Coincidence? Industry spokespeople say the suspiciously timed
resurrection of Golden Rice in the news is not a public
relations stunt aimed at converting GMO skeptics. But absent any
new news on a crop that hasn't gained traction in more than a
decade, the move looks more like an act of desperation than a
legitimate defense of biotechnology.
After all, in the real world, the genetic engineering that has
taken over vast tracts of cropland, the kind that has led to
the proliferation of crops that require drenching our soil and
polluting our waterways with obscene amounts of toxic herbicides
and pesticides, has little in common with the DNA tinkering that
produced Golden Rice.
But the real issue is this. Golden Rice is no closer to saving
the world's kids than it was 13 years ago. Because then, as now,
there is still no proof that it can. And better alternatives
exist.
In case you missed the fuss, in a nutshell, Golden Rice is
engineered to contain high amounts of Vitamin A. Its target
market includes children in impoverished regions of the world
who are susceptible to blindness resulting from diets deficient
in Vitamin A. The grain's first iteration, GR1, was discovered
to contain Vitamin A in quantities too low to make a difference.
GR1 was followed by GR2, engineered to contain Vitamin A in much
higher quantities.
More Vitamin A in a bowl of rice, better nutrition, healthier
kids. It sounds good on the surface, but as scientists point
out, it's not that simple. Here are just a few of the reasons
scientists say Golden Rice is not a silver bullet.
The wrong food for the wrong
regions.
According to Dr. Michael Hansen of the Union of Concerned
Scientists, both GR 1 and GR 2 (released in 2005) are Japonica
rices - the sticky, short-grained variety that grows only in
drylands. But in the areas where people are starving and/or
Vitamin A-deficient, the vast majority of the population eat
Indica rice, a long-grained variety that grows in submerged rice
paddies.
And, as food writer Beth Hoffman
wrote recently in Forbes
magazine, Africans, who make up 25-35 percent of the world's
Vitamin A-deficient population, don't eat rice:
Therefore, even more than
convincing people to switch from white sweet potatoes to orange,
for example, or from yellow corn to that with a more orange hue,
the challenge of getting large numbers of Africans to eat Golden
Rice will be enormous.
Not proven safe.
What little safety testing that has been done on Golden Rice has
been inadequate and controversial. In February 2009, a group of
22 international scientists and experts
complained that clinical trials of Golden Rice had been
conducted on adults and children, in breach of the Nuremberg
Code, and that the trials had been "inadequately described in
terms of biological and biochemical makeup."

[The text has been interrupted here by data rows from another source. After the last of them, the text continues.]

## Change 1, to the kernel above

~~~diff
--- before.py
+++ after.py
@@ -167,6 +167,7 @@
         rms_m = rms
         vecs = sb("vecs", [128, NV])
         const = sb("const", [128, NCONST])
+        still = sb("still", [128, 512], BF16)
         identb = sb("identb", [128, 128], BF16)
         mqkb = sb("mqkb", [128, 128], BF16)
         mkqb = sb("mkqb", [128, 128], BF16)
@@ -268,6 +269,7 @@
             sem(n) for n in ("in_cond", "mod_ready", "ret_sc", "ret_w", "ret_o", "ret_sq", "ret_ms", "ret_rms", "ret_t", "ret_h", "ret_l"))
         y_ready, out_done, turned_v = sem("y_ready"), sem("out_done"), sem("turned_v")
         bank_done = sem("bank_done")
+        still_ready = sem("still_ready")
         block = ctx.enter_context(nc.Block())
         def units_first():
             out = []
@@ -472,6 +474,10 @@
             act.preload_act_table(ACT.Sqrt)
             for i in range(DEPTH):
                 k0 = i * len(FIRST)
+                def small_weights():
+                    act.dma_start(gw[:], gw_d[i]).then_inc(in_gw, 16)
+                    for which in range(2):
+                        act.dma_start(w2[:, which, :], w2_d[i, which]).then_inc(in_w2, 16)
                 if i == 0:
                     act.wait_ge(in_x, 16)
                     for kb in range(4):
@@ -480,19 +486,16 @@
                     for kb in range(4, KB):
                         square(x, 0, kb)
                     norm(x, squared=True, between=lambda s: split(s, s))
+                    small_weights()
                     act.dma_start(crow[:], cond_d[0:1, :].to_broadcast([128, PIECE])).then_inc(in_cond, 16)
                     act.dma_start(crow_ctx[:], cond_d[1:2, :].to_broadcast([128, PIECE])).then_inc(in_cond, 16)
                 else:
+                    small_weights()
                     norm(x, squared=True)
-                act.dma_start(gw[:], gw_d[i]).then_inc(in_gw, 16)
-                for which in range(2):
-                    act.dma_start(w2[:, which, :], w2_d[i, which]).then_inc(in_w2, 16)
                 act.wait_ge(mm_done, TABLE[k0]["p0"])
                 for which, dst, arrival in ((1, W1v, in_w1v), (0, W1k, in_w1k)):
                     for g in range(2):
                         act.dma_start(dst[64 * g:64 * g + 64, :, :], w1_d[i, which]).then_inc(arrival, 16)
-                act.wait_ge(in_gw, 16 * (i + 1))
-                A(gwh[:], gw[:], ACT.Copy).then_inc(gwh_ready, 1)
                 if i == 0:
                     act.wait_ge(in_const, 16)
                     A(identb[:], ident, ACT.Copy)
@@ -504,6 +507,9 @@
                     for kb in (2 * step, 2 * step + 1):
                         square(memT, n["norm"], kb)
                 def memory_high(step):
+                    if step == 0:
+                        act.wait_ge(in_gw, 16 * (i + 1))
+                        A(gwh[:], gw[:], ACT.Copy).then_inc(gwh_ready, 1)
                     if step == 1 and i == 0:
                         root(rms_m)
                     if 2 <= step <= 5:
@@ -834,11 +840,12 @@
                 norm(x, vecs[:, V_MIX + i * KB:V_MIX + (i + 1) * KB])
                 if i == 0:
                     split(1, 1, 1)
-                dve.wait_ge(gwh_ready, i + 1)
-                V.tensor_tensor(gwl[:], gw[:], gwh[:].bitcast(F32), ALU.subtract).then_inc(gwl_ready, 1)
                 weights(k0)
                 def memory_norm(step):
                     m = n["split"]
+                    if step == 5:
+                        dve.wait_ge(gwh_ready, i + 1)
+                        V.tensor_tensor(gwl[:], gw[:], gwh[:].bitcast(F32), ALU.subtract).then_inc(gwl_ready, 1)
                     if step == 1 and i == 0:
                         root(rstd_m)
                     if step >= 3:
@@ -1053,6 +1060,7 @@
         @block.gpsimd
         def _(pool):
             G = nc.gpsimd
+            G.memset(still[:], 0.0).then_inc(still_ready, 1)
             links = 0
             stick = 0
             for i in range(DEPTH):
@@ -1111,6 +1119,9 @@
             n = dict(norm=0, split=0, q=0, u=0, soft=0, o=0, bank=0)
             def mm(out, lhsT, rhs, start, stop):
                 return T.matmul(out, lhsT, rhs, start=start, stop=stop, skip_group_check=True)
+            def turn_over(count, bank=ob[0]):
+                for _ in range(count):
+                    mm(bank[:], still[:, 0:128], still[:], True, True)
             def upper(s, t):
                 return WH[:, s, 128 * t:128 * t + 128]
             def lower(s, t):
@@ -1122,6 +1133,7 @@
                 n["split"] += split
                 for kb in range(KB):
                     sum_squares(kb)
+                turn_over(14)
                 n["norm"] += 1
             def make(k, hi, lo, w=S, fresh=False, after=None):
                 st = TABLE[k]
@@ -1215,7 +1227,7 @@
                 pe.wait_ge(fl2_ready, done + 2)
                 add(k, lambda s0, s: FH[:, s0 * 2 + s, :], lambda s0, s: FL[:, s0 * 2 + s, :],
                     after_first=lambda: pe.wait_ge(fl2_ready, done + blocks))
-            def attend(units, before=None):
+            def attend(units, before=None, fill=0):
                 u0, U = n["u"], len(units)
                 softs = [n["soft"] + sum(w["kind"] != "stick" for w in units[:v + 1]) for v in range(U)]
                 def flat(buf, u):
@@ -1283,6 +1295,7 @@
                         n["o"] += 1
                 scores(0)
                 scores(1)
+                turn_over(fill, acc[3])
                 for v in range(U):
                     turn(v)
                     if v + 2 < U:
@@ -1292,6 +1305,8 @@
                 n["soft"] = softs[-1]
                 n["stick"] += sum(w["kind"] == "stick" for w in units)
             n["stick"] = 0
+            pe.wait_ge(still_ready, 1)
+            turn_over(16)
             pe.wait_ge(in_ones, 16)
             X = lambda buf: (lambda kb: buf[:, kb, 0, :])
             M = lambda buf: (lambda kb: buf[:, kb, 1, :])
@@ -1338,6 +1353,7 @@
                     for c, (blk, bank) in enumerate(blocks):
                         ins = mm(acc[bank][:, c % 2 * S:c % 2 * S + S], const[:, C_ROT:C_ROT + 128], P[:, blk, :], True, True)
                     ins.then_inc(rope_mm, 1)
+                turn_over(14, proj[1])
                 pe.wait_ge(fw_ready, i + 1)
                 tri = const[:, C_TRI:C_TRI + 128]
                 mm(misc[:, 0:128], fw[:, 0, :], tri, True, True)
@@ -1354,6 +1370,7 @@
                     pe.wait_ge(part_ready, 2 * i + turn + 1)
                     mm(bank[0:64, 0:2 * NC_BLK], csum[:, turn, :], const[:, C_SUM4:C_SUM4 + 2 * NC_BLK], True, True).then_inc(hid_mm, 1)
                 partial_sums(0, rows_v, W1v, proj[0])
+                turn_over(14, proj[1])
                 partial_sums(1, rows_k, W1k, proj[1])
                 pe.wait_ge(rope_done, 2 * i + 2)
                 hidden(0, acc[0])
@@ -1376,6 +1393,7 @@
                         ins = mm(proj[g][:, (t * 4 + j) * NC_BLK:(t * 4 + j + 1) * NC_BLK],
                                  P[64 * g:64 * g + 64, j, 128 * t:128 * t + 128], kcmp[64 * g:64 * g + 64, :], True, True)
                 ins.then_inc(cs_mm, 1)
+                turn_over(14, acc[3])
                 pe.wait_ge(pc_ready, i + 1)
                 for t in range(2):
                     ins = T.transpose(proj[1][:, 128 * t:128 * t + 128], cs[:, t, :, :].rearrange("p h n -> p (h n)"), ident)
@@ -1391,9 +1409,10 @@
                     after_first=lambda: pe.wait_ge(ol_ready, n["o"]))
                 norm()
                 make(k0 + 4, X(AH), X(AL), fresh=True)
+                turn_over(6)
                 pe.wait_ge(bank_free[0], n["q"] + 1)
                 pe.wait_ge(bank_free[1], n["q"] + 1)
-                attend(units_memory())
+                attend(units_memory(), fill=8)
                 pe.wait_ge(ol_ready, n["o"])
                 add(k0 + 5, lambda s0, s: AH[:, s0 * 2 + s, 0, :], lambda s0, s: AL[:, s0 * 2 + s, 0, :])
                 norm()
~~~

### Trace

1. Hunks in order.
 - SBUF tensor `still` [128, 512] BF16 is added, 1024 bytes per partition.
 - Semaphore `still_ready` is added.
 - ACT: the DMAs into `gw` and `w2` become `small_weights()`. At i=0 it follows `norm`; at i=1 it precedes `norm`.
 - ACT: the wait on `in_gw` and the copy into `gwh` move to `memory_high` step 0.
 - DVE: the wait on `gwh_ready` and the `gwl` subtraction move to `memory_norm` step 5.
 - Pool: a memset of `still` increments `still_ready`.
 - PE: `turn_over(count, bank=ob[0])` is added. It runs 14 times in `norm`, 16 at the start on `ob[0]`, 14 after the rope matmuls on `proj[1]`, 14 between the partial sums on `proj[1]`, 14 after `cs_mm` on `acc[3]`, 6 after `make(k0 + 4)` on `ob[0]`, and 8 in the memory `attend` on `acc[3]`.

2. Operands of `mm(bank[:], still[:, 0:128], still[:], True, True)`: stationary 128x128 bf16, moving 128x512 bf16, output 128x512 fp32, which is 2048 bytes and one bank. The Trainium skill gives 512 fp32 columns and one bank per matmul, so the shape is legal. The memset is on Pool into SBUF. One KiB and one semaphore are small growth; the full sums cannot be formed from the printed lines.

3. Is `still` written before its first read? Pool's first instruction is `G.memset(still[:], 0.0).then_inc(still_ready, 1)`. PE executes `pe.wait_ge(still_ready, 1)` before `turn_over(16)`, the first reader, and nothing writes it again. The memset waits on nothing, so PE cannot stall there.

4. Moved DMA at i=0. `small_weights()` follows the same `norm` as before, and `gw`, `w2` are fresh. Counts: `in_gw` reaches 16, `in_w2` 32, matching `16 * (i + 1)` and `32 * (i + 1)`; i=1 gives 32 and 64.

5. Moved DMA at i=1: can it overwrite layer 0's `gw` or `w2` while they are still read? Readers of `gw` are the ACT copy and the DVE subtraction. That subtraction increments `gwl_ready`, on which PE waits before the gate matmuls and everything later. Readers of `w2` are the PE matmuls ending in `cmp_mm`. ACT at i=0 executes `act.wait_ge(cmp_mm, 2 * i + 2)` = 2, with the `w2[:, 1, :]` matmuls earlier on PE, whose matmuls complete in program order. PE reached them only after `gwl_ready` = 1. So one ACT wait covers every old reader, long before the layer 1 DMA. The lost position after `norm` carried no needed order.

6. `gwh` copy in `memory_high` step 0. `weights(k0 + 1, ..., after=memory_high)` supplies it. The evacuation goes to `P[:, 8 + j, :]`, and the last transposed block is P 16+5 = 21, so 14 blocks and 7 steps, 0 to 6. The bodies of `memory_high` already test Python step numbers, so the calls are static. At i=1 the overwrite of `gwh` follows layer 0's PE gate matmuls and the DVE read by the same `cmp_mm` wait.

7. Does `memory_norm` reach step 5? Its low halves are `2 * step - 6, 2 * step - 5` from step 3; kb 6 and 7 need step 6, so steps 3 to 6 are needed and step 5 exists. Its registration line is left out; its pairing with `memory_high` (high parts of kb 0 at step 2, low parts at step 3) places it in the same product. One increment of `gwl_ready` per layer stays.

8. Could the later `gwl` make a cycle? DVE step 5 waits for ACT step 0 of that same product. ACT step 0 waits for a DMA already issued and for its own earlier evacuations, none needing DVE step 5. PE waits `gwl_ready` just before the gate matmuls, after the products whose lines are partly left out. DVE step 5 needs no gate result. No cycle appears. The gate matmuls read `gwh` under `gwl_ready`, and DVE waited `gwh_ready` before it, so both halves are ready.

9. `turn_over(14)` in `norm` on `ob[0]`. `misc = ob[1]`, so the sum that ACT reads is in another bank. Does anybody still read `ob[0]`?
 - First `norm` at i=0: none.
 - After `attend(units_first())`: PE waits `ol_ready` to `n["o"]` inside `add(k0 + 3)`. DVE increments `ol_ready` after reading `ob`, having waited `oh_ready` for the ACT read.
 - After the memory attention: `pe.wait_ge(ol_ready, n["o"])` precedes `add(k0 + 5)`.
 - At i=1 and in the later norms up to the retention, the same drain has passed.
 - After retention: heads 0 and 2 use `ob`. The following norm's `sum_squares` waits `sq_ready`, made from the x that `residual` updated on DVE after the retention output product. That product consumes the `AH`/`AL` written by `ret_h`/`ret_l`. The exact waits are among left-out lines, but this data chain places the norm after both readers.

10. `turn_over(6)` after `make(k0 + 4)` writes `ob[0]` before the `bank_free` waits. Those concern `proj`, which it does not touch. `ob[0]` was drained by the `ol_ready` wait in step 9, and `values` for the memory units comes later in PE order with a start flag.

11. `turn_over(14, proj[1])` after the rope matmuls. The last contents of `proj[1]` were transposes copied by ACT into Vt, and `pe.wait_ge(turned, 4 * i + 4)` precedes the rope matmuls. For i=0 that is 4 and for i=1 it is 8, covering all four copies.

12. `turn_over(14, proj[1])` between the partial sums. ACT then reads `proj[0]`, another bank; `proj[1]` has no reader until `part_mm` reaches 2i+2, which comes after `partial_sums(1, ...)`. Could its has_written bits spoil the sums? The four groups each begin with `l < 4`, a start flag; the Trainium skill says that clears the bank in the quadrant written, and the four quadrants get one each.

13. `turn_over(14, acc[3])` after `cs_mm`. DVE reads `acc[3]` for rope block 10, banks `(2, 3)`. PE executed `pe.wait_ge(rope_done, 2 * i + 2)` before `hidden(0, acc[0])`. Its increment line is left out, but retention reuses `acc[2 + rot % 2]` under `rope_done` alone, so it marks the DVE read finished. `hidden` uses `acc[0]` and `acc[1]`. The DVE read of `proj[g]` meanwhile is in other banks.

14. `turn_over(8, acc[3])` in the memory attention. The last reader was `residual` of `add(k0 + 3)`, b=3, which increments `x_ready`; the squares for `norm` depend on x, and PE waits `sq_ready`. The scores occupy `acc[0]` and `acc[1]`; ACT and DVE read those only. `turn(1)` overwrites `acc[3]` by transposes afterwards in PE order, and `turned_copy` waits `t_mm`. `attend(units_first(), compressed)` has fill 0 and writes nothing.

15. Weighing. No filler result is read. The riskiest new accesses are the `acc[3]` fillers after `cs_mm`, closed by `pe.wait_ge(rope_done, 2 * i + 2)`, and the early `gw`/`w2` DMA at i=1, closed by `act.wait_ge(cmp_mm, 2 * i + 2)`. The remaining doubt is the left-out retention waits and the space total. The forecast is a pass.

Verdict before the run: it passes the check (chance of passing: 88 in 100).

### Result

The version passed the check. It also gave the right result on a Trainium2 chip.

In an open letter to Prof. Robert Russell at Tufts University
School of Medicine, who was in charge of the clinical trials,
the scientists backed up their concerns with a large body of
evidence showing that genetically engineered crops produce
unintended effects, which can result in damage to health. "There
is no evidence to suggest that Golden Rice is any safer than
these GM foods," the scientists concluded.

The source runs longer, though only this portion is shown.